TRY IT: In the records below, begin at the line containing "-48,7 +48,7 @@" and end at the line containing "mm_ps[1][0:1, P:2 * P]"; quote every line in that span exactly, including both boundary lines, and no others.

Stored entries:
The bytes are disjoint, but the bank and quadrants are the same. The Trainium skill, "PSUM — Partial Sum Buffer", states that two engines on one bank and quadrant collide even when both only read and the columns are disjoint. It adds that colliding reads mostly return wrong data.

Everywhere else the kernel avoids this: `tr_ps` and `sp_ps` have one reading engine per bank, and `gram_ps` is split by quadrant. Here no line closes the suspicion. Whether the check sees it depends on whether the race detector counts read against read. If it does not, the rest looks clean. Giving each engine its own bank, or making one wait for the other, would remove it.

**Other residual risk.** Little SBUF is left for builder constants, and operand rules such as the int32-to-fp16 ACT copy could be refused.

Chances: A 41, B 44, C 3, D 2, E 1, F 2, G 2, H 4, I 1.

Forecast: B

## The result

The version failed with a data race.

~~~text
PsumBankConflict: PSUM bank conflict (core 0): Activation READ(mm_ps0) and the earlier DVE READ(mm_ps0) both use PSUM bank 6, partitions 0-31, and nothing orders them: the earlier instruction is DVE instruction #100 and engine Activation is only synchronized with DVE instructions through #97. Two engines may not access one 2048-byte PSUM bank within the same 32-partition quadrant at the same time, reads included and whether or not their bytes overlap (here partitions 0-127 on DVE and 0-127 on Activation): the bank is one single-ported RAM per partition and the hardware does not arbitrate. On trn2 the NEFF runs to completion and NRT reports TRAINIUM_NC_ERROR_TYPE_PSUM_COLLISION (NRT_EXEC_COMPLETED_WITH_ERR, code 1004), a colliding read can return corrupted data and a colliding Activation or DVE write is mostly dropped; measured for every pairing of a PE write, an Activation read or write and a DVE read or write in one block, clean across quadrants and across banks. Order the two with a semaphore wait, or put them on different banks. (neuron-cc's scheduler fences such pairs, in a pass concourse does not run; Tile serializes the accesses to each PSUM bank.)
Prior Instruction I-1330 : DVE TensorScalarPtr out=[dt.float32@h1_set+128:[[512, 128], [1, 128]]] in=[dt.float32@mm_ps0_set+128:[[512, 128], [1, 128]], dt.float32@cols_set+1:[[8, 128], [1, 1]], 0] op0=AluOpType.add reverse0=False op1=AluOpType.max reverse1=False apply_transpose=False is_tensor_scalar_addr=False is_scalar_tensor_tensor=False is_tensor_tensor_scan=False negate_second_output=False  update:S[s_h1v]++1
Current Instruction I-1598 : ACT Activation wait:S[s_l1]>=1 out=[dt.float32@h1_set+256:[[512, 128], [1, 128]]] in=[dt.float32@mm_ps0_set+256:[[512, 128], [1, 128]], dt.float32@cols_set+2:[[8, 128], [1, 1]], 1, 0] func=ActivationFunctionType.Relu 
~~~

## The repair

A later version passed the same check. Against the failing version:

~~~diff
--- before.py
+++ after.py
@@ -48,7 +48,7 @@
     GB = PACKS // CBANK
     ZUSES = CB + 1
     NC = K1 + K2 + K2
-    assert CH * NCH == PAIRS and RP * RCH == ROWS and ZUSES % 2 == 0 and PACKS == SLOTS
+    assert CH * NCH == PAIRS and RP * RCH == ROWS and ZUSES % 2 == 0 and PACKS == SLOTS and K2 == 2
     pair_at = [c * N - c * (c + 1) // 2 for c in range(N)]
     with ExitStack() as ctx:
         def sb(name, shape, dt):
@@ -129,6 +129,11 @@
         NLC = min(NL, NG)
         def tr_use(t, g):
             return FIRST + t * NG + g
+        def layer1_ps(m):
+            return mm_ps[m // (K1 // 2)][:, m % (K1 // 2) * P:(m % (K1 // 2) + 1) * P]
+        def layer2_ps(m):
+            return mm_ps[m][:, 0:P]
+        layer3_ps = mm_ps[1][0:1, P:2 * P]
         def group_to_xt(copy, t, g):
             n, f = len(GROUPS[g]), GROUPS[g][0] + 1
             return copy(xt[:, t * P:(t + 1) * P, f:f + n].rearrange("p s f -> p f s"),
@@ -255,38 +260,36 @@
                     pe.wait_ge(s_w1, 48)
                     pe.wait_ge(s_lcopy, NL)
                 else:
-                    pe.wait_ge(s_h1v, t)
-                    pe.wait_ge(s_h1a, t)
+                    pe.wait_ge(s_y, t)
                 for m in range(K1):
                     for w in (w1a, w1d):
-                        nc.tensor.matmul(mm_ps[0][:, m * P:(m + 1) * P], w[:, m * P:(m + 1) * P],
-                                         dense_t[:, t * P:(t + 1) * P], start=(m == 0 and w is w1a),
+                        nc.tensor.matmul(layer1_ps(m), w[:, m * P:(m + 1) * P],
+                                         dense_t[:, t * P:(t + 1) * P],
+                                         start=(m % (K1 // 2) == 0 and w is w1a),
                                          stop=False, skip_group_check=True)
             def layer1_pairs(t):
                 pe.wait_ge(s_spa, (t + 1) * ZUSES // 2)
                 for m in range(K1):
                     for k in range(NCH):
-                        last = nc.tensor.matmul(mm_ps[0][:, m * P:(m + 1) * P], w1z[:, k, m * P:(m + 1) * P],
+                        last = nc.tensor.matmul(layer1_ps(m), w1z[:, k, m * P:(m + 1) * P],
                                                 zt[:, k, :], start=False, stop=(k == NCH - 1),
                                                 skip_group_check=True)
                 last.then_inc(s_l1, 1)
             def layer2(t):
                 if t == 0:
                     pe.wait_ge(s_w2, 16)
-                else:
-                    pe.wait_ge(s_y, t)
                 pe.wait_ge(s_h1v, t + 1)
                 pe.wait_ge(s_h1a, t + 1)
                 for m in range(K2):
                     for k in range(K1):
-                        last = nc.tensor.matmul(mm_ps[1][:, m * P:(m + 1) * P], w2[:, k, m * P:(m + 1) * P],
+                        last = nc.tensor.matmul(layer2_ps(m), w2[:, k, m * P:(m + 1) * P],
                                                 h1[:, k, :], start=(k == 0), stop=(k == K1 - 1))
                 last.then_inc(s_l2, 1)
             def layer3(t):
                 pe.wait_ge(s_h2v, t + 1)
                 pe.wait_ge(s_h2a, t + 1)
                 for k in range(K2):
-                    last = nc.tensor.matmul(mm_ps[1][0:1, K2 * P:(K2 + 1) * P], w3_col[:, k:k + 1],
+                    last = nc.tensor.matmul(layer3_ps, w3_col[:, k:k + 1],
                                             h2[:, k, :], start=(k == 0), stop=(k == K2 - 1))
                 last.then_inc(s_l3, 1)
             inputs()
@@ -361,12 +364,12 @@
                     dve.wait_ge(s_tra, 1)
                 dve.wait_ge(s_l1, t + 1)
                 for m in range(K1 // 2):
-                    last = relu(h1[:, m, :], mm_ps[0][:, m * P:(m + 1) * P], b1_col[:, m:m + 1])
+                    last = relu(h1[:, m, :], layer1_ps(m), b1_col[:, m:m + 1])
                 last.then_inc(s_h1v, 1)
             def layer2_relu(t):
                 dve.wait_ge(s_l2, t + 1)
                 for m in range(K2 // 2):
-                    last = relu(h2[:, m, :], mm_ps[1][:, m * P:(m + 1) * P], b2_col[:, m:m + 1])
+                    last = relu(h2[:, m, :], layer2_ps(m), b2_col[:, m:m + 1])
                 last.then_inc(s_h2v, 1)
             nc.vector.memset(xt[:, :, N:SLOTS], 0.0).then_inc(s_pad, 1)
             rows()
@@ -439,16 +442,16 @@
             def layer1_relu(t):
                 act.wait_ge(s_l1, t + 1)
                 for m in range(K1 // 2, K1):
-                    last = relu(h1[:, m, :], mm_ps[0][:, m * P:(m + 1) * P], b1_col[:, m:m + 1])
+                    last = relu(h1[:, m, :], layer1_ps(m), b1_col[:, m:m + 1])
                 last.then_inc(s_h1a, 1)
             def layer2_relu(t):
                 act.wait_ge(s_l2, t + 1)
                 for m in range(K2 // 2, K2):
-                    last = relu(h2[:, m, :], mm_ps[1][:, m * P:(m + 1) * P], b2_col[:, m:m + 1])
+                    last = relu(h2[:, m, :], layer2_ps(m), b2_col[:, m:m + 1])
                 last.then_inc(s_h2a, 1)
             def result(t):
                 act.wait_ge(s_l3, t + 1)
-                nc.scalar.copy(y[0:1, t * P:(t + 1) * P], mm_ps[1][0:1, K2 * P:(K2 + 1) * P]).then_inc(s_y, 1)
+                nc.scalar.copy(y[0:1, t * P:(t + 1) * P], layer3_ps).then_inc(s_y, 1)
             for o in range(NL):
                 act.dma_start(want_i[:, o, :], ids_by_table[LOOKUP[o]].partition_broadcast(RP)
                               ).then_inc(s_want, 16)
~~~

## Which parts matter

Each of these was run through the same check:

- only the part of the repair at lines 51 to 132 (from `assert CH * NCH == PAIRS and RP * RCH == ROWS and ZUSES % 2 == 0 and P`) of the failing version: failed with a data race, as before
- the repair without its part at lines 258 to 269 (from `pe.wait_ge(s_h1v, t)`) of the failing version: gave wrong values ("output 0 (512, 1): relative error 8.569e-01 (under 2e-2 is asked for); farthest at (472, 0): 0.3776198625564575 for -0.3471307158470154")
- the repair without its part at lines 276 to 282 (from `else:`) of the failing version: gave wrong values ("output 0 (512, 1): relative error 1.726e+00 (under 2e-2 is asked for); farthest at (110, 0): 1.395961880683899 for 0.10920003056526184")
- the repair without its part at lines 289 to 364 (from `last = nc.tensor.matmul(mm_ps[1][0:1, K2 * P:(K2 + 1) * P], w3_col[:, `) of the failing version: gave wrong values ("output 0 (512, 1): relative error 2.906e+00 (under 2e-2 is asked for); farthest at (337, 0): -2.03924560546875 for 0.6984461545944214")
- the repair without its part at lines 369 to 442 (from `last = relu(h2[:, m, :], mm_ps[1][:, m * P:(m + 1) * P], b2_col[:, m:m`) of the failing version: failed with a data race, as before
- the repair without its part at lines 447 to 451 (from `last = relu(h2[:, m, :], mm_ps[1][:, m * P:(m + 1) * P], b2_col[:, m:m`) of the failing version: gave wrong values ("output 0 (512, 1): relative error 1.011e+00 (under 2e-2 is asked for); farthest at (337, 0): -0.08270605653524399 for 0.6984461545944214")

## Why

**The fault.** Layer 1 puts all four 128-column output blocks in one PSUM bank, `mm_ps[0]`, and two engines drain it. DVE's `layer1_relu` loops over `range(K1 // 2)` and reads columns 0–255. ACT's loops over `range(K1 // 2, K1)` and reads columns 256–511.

RESULT FOR THIS EXERCISE:
@@ -48,7 +48,7 @@
     GB = PACKS // CBANK
     ZUSES = CB + 1
     NC = K1 + K2 + K2
-    assert CH * NCH == PAIRS and RP * RCH == ROWS and ZUSES % 2 == 0 and PACKS == SLOTS
+    assert CH * NCH == PAIRS and RP * RCH == ROWS and ZUSES % 2 == 0 and PACKS == SLOTS and K2 == 2
     pair_at = [c * N - c * (c + 1) // 2 for c in range(N)]
     with ExitStack() as ctx:
         def sb(name, shape, dt):
@@ -129,6 +129,11 @@
         NLC = min(NL, NG)
         def tr_use(t, g):
             return FIRST + t * NG + g
+        def layer1_ps(m):
+            return mm_ps[m // (K1 // 2)][:, m % (K1 // 2) * P:(m % (K1 // 2) + 1) * P]
+        def layer2_ps(m):
+            return mm_ps[m][:, 0:P]
+        layer3_ps = mm_ps[1][0:1, P:2 * P]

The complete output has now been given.